───── INPUT

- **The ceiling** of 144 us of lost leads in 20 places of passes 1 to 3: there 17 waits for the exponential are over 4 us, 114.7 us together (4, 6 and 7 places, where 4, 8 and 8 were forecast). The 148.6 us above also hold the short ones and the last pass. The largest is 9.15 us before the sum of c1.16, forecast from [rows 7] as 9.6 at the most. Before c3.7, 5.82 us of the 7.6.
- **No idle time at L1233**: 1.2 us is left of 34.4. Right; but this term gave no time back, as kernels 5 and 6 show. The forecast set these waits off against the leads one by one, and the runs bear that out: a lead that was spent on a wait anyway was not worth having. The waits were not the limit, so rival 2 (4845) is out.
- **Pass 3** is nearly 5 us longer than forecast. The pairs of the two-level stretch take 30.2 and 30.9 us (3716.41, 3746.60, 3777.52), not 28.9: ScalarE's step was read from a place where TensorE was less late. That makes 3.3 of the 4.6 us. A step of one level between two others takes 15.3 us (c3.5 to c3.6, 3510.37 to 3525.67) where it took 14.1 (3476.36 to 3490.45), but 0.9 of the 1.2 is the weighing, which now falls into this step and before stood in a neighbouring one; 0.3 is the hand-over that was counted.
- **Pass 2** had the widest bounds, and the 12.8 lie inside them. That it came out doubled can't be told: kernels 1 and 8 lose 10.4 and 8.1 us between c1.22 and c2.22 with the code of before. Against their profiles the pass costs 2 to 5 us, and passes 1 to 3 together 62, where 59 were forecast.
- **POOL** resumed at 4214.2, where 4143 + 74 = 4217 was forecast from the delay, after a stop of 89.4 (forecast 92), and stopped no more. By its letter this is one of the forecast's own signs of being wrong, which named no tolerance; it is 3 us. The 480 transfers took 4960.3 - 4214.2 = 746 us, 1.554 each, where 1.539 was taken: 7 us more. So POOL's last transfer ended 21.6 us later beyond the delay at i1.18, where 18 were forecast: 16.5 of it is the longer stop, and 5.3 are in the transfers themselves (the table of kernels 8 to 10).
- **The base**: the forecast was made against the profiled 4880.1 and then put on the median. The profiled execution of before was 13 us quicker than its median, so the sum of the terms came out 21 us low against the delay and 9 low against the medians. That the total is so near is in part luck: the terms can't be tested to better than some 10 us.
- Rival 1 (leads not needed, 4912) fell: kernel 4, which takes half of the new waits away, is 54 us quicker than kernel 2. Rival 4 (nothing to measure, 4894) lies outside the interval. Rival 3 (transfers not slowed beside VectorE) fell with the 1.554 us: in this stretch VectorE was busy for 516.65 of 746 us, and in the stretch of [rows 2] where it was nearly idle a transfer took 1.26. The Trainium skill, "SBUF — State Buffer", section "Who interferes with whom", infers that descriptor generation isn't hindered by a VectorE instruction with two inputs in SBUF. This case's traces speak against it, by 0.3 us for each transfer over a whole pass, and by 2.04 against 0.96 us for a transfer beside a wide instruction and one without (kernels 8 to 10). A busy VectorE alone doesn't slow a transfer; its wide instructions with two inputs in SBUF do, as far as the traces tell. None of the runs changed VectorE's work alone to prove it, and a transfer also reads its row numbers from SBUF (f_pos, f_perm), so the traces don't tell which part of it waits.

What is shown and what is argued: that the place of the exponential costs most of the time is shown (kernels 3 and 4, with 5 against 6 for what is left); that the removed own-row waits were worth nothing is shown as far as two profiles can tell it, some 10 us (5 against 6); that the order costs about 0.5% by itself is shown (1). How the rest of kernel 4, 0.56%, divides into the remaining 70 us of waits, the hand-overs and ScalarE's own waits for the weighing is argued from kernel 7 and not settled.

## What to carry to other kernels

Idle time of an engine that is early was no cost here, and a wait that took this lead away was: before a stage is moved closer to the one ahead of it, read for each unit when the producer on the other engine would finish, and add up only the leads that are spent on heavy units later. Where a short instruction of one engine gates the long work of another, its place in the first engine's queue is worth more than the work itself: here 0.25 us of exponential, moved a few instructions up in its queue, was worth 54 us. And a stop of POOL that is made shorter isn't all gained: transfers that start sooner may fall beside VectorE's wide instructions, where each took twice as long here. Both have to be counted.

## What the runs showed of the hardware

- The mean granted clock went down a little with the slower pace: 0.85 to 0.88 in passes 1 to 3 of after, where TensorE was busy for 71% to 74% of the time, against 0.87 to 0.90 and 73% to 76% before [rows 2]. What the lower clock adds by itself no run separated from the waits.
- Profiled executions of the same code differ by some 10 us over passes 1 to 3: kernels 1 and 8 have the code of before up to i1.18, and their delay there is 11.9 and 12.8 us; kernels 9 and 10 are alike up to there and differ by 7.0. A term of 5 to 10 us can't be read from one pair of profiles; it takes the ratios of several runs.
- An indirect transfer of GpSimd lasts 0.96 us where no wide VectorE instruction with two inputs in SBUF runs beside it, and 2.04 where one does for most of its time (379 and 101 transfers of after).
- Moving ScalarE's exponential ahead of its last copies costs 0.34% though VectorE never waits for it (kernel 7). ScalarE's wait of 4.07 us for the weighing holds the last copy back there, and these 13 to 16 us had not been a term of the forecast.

──────────

### BRIEF
Each entry needs to be copied out exactly as written.

### SOLUTION TO THE EXERCISE
- **The ceiling** of 144 us of lost leads in 20 places of passes 1 to 3: there 17 waits for the exponential are over 4 us, 114.7 us together (4, 6 and 7 places, where 4, 8 and 8 were forecast). The 148.6 us above also hold the short ones and the last pass. The largest is 9.15 us before the sum of c1.16, forecast from [rows 7] as 9.6 at the most. Before c3.7, 5.82 us of the 7.6.
- **No idle time at L1233**: 1.2 us is left of 34.4. Right; but this term gave no time back, as kernels 5 and 6 show. The forecast set these waits off against the leads one by one, and the runs bear that out: a lead that was spent on a wait anyway was not worth having. The waits were not the limit, so rival 2 (4845) is out.
- **Pass 3** is nearly 5 us longer than forecast. The pairs of the two-level stretch take 30.2 and 30.9 us (3716.41, 3746.60, 3777.52), not 28.9: ScalarE's step was read from a place where TensorE was less late. That makes 3.3 of the 4.6 us. A step of one level between two others takes 15.3 us (c3.5 to c3.6, 3510.37 to 3525.67) where it took 14.1 (3476.36 to 3490.45), but 0.9 of the 1.2 is the weighing, which now falls into this step and before stood in a neighbouring one; 0.3 is the hand-over that was counted.
- **Pass 2** had the widest bounds, and the 12.8 lie inside them. That it came out doubled can't be told: kernels 1 and 8 lose 10.4 and 8.1 us between c1.22 and c2.22 with the code of before. Against their profiles the pass costs 2 to 5 us, and passes 1 to 3 together 62, where 59 were forecast.
- **POOL** resumed at 4214.2, where 4143 + 74 = 4217 was forecast from the delay, after a stop of 89.4 (forecast 92), and stopped no more. By its letter this is one of the forecast's own signs of being wrong, which named no tolerance; it is 3 us. The 480 transfers took 4960.3 - 4214.2 = 746 us, 1.554 each, where 1.539 was taken: 7 us more. So POOL's last transfer ended 21.6 us later beyond the delay at i1.18, where 18 were forecast: 16.5 of it is the longer stop, and 5.3 are in the transfers themselves (the table of kernels 8 to 10).
- **The base**: the forecast was made against the profiled 4880.1 and then put on the median. The profiled execution of before was 13 us quicker than its median, so the sum of the terms came out 21 us low against the delay and 9 low against the medians. That the total is so near is in part luck: the terms can't be tested to better than some 10 us.
- Rival 1 (leads not needed, 4912) fell: kernel 4, which takes half of the new waits away, is 54 us quicker than kernel 2. Rival 4 (nothing to measure, 4894) lies outside the interval. Rival 3 (transfers not slowed beside VectorE) fell with the 1.554 us: in this stretch VectorE was busy for 516.65 of 746 us, and in the stretch of [rows 2] where it was nearly idle a transfer took 1.26. The Trainium skill, "SBUF — State Buffer", section "Who interferes with whom", infers that descriptor generation isn't hindered by a VectorE instruction with two inputs in SBUF. This case's traces speak against it, by 0.3 us for each transfer over a whole pass, and by 2.04 against 0.96 us for a transfer beside a wide instruction and one without (kernels 8 to 10). A busy VectorE alone doesn't slow a transfer; its wide instructions with two inputs in SBUF do, as far as the traces tell. None of the runs changed VectorE's work alone to prove it, and a transfer also reads its row numbers from SBUF (f_pos, f_perm), so the traces don't tell which part of it waits.

What is shown and what is argued: that the place of the exponential costs most of the time is shown (kernels 3 and 4, with 5 against 6 for what is left); that the removed own-row waits were worth nothing is shown as far as two profiles can tell it, some 10 us (5 against 6); that the order costs about 0.5% by itself is shown (1). How the rest of kernel 4, 0.56%, divides into the remaining 70 us of waits, the hand-overs and ScalarE's own waits for the weighing is argued from kernel 7 and not settled.

## What to carry to other kernels

Idle time of an engine that is early was no cost here, and a wait that took this lead away was: before a stage is moved closer to the one ahead of it, read for each unit when the producer on the other engine would finish, and add up only the leads that are spent on heavy units later. Where a short instruction of one engine gates the long work of another, its place in the first engine's queue is worth more than the work itself: here 0.25 us of exponential, moved a few instructions up in its queue, was worth 54 us. And a stop of POOL that is made shorter isn't all gained: transfers that start sooner may fall beside VectorE's wide instructions, where each took twice as long here. Both have to be counted.

## What the runs showed of the hardware

- The mean granted clock went down a little with the slower pace: 0.85 to 0.88 in passes 1 to 3 of after, where TensorE was busy for 71% to 74% of the time, against 0.87 to 0.90 and 73% to 76% before [rows 2]. What the lower clock adds by itself no run separated from the waits.
- Profiled executions of the same code differ by some 10 us over passes 1 to 3: kernels 1 and 8 have the code of before up to i1.18, and their delay there is 11.9 and 12.8 us; kernels 9 and 10 are alike up to there and differ by 7.0. A term of 5 to 10 us can't be read from one pair of profiles; it takes the ratios of several runs.
- An indirect transfer of GpSimd lasts 0.96 us where no wide VectorE instruction with two inputs in SBUF runs beside it, and 2.04 where one does for most of its time (379 and 101 transfers of after).
- Moving ScalarE's exponential ahead of its last copies costs 0.34% though VectorE never waits for it (kernel 7). ScalarE's wait of 4.07 us for the weighing holds the last copy back there, and these 13 to 16 us had not been a term of the forecast.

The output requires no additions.